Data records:

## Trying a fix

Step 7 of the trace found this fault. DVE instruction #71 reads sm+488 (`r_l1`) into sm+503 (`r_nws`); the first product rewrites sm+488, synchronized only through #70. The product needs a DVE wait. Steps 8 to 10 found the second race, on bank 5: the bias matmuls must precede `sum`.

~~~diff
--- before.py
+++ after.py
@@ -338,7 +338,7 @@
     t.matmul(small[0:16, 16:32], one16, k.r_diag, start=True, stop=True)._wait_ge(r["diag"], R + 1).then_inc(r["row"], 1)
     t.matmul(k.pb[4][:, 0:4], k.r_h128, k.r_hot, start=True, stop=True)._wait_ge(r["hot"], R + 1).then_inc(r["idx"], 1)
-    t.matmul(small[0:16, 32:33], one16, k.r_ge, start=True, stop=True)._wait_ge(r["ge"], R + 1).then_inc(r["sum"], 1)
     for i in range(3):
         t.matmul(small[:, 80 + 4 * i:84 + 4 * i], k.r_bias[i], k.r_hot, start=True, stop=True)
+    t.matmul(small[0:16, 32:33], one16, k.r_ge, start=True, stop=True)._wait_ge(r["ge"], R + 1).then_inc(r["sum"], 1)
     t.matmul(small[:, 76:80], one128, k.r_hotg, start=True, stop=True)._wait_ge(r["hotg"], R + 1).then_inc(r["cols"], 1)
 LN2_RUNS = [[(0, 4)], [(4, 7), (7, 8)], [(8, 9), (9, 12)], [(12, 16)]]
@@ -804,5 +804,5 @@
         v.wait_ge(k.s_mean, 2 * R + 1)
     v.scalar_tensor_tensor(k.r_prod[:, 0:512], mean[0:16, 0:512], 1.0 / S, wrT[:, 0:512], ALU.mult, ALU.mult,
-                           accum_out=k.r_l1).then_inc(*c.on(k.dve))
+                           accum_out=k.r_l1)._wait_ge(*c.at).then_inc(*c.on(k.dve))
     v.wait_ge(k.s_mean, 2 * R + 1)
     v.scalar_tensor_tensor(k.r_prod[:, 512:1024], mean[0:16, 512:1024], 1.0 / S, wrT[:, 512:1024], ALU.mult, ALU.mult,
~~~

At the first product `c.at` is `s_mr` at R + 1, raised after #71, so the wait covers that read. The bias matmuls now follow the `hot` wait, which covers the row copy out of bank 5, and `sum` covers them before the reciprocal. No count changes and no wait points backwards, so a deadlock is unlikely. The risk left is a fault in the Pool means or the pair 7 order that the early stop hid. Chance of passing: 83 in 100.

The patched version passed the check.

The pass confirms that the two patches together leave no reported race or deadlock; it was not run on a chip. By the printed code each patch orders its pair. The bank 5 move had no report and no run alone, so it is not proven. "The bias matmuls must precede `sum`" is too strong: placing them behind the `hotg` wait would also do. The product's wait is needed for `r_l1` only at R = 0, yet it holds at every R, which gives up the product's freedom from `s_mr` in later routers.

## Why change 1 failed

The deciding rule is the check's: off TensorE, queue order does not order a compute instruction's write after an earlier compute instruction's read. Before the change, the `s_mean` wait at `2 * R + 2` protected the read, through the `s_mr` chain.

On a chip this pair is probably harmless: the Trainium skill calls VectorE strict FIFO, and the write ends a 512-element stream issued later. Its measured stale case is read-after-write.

Required work:
Copy out the lines above word for word, stopping after the line containing "The patched version passed the check.".

Written answer:
## Trying a fix

Step 7 of the trace found this fault. DVE instruction #71 reads sm+488 (`r_l1`) into sm+503 (`r_nws`); the first product rewrites sm+488, synchronized only through #70. The product needs a DVE wait. Steps 8 to 10 found the second race, on bank 5: the bias matmuls must precede `sum`.

~~~diff
--- before.py
+++ after.py
@@ -338,7 +338,7 @@
     t.matmul(small[0:16, 16:32], one16, k.r_diag, start=True, stop=True)._wait_ge(r["diag"], R + 1).then_inc(r["row"], 1)
     t.matmul(k.pb[4][:, 0:4], k.r_h128, k.r_hot, start=True, stop=True)._wait_ge(r["hot"], R + 1).then_inc(r["idx"], 1)
-    t.matmul(small[0:16, 32:33], one16, k.r_ge, start=True, stop=True)._wait_ge(r["ge"], R + 1).then_inc(r["sum"], 1)
     for i in range(3):
         t.matmul(small[:, 80 + 4 * i:84 + 4 * i], k.r_bias[i], k.r_hot, start=True, stop=True)
+    t.matmul(small[0:16, 32:33], one16, k.r_ge, start=True, stop=True)._wait_ge(r["ge"], R + 1).then_inc(r["sum"], 1)
     t.matmul(small[:, 76:80], one128, k.r_hotg, start=True, stop=True)._wait_ge(r["hotg"], R + 1).then_inc(r["cols"], 1)
 LN2_RUNS = [[(0, 4)], [(4, 7), (7, 8)], [(8, 9), (9, 12)], [(12, 16)]]
@@ -804,5 +804,5 @@
         v.wait_ge(k.s_mean, 2 * R + 1)
     v.scalar_tensor_tensor(k.r_prod[:, 0:512], mean[0:16, 0:512], 1.0 / S, wrT[:, 0:512], ALU.mult, ALU.mult,
-                           accum_out=k.r_l1).then_inc(*c.on(k.dve))
+                           accum_out=k.r_l1)._wait_ge(*c.at).then_inc(*c.on(k.dve))
     v.wait_ge(k.s_mean, 2 * R + 1)
     v.scalar_tensor_tensor(k.r_prod[:, 512:1024], mean[0:16, 512:1024], 1.0 / S, wrT[:, 512:1024], ALU.mult, ALU.mult,
~~~

At the first product `c.at` is `s_mr` at R + 1, raised after #71, so the wait covers that read. The bias matmuls now follow the `hot` wait, which covers the row copy out of bank 5, and `sum` covers them before the reciprocal. No count changes and no wait points backwards, so a deadlock is unlikely. The risk left is a fault in the Pool means or the pair 7 order that the early stop hid. Chance of passing: 83 in 100.

The patched version passed the check.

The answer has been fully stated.